### Activity
Each line from the start of the entries through the line that contains "The changed kernel takes" should be output exactly, please.

### Source data
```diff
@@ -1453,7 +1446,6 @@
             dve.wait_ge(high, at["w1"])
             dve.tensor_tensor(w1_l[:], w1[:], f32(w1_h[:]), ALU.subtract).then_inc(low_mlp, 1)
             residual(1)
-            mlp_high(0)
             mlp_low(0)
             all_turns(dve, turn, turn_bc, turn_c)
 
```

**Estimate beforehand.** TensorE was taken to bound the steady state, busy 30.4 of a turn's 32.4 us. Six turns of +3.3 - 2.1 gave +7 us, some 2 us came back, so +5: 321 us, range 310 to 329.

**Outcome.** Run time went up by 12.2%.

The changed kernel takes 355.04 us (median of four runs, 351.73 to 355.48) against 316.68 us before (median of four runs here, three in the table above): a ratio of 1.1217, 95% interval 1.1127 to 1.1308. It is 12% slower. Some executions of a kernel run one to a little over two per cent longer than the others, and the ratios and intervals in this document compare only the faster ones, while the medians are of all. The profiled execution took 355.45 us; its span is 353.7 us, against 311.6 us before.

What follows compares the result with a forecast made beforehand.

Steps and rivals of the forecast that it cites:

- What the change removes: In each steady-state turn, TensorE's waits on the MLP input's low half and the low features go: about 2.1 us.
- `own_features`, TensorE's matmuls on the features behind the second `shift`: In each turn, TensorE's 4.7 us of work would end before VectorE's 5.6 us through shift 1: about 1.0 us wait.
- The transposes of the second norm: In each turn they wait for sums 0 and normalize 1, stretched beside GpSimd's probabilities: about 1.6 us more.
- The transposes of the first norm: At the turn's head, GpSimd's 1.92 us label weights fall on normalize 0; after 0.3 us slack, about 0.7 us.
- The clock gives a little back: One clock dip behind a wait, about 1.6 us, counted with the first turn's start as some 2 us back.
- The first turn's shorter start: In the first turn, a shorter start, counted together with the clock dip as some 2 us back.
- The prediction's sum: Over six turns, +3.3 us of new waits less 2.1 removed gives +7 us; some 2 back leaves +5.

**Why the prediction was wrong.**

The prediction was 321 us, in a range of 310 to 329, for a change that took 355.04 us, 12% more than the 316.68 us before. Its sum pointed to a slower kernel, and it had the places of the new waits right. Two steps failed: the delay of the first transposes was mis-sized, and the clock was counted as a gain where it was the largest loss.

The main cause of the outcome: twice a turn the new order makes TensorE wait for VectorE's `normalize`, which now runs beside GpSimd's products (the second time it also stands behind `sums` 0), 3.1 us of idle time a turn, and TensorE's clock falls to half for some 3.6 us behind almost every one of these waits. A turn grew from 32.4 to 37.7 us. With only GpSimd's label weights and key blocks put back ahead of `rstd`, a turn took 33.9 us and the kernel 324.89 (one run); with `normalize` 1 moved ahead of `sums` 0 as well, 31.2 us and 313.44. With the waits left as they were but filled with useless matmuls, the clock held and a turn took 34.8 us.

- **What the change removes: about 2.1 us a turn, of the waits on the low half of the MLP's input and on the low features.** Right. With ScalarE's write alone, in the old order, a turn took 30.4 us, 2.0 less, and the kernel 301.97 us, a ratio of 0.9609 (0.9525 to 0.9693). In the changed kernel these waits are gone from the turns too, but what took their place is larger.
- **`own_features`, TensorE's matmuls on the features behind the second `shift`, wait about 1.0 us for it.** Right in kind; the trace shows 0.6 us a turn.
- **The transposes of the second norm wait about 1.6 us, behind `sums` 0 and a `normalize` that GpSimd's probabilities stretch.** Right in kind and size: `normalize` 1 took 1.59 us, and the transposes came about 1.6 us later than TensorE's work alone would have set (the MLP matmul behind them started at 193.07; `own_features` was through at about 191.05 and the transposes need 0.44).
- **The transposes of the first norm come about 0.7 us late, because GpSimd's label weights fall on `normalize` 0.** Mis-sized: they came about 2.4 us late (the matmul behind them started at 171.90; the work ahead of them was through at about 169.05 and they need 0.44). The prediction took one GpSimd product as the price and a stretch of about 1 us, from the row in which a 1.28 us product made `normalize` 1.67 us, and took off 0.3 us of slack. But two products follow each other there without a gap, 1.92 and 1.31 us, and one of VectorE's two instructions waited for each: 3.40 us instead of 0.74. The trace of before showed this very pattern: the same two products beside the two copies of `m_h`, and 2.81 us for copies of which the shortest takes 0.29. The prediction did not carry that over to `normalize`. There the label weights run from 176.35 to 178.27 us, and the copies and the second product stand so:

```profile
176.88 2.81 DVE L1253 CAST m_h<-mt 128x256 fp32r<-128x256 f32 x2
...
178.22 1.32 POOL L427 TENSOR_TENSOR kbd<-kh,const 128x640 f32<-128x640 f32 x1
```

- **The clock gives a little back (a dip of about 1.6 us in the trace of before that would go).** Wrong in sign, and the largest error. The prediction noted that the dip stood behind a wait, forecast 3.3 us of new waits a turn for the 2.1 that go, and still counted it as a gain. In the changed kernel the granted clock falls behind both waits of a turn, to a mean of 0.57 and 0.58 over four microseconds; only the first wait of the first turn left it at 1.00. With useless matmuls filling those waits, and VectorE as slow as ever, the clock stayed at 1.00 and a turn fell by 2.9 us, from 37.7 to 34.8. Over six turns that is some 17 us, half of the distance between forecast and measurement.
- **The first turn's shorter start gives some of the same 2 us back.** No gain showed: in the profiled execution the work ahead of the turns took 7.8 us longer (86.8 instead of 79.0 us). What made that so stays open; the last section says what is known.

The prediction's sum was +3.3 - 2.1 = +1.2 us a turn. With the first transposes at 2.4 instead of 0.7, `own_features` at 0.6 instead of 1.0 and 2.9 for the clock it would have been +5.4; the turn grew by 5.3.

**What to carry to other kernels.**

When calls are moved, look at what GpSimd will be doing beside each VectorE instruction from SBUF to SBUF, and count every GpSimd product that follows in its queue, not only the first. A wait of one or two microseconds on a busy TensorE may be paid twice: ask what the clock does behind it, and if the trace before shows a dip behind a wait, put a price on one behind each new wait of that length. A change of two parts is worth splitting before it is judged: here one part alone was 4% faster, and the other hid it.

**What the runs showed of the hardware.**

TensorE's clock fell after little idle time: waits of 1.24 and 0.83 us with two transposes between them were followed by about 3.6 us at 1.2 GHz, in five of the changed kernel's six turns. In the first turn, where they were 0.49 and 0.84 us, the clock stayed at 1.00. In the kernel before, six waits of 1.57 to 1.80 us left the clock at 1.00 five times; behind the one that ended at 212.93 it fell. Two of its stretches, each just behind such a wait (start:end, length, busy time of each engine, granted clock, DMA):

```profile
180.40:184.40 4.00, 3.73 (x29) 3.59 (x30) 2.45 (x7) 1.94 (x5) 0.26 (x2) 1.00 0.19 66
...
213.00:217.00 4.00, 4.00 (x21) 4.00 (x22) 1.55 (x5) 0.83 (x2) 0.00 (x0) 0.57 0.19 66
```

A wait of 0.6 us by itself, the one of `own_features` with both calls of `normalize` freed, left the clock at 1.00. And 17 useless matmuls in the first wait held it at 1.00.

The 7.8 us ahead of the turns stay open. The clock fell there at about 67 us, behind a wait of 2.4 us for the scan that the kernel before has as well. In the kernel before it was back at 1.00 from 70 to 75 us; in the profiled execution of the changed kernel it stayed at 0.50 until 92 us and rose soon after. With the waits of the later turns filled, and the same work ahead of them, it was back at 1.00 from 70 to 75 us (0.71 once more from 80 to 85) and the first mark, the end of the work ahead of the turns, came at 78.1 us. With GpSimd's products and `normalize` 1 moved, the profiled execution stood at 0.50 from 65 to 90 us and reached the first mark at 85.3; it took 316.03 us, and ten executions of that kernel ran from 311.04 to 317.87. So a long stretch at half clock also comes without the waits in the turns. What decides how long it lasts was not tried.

### Reply
```diff
@@ -1453,7 +1446,6 @@
             dve.wait_ge(high, at["w1"])
             dve.tensor_tensor(w1_l[:], w1[:], f32(w1_h[:]), ALU.subtract).then_inc(low_mlp, 1)
             residual(1)
-            mlp_high(0)
             mlp_low(0)
             all_turns(dve, turn, turn_bc, turn_c)
 
```

**Estimate beforehand.** TensorE was taken to bound the steady state, busy 30.4 of a turn's 32.4 us. Six turns of +3.3 - 2.1 gave +7 us, some 2 us came back, so +5: 321 us, range 310 to 329.

**Outcome.** Run time went up by 12.2%.

The changed kernel takes 355.04 us (median of four runs, 351.73 to 355.48) against 316.68 us before (median of four runs here, three in the table above): a ratio of 1.1217, 95% interval 1.1127 to 1.1308. It is 12% slower. Some executions of a kernel run one to a little over two per cent longer than the others, and the ratios and intervals in this document compare only the faster ones, while the medians are of all. The profiled execution took 355.45 us; its span is 353.7 us, against 311.6 us before.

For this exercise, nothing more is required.